Green v. green case settles
The bat lovers are happy. So is the company building a West Virginia wind farm.
The two sides recently clashed in federal court over the construction of the project on an Appalachian ridge in Greenbriar County.
The company, Chicago-based Invenergy, said the farm would provide much-needed clean energy. But advocates for the endangered Indiana bat tried to stop the project, arguing that the creatures would be killed by the massive turbines.
Now the parties have signed off on an agreement they say will allow the farm to operate, and protect the bats.
The brownish-gray bats, which weigh about as much as three pennies, hibernate in limestone caves within miles of the wind farm. They've been listed as endangered since 1967.
Under the agreement, signed by U.S. District Judge Roger W. Titus, the company must seek a special permit from the U.S. Fish and Wildlife Service. While that happens, it can begin operating as many as 67 turbines. The windmills, though, can run only during daylight hours, when the bats aren’t out and about. When the bats are hibernating in winter months, they can run 24-hours a day.

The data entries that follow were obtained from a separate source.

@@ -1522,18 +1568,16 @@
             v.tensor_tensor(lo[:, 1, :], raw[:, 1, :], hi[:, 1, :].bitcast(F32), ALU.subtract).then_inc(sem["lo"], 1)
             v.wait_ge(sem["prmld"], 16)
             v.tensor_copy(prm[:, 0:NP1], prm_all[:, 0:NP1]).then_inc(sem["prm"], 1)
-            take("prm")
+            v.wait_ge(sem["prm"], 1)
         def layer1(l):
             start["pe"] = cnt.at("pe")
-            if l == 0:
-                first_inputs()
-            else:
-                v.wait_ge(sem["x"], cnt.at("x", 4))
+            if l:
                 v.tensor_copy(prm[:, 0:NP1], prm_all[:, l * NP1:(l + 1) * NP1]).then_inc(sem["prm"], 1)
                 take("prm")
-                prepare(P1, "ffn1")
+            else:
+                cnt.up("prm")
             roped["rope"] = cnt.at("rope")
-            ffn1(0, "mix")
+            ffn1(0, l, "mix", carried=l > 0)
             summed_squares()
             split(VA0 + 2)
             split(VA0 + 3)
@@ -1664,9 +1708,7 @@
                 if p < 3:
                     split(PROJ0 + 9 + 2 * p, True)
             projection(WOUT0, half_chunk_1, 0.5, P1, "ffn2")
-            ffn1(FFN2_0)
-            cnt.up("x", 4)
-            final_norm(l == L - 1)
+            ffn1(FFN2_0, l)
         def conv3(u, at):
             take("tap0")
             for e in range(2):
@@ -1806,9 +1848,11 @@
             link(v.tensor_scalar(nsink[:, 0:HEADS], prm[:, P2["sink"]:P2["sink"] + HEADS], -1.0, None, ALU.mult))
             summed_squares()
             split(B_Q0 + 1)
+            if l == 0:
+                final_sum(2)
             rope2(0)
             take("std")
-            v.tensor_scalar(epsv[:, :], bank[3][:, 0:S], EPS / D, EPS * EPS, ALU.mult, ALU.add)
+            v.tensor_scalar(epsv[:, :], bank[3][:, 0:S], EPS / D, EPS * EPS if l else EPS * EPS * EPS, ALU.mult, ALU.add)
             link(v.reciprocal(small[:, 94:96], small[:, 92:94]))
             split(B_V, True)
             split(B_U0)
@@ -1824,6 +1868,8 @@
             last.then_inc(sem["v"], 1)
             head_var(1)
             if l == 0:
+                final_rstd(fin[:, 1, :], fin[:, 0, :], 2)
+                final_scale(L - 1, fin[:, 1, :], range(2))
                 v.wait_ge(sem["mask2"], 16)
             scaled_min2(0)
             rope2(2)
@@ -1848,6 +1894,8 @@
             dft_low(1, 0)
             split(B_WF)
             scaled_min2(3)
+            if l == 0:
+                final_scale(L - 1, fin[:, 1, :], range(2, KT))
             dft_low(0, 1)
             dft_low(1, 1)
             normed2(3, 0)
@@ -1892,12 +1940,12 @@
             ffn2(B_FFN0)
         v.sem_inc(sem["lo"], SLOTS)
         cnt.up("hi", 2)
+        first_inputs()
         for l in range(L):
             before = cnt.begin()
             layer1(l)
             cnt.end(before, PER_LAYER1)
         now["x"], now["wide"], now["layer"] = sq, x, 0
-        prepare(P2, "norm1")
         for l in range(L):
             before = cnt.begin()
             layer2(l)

The U.S. Fish and Wildlife Service can change those restrictions after examining the threat to the bats. But the court agreement sets a maximum of 100 turbines that can be built.
"It’s a win-win," said Joseph Condo, Invenergy vice president and general counsel. "We’re able to move ahead on our project and provide clean energy. We want to be good neighbors."
D.J. Schubert of the Animal Welfare Institute also thinks it's a good resolution.
"We’re not against green energy, who would be?" Schubert said. "But we think the industry does have to live by the laws of the land, and that includes protecting endangered species."
Condo said the first turbines should be up and running within two or three months.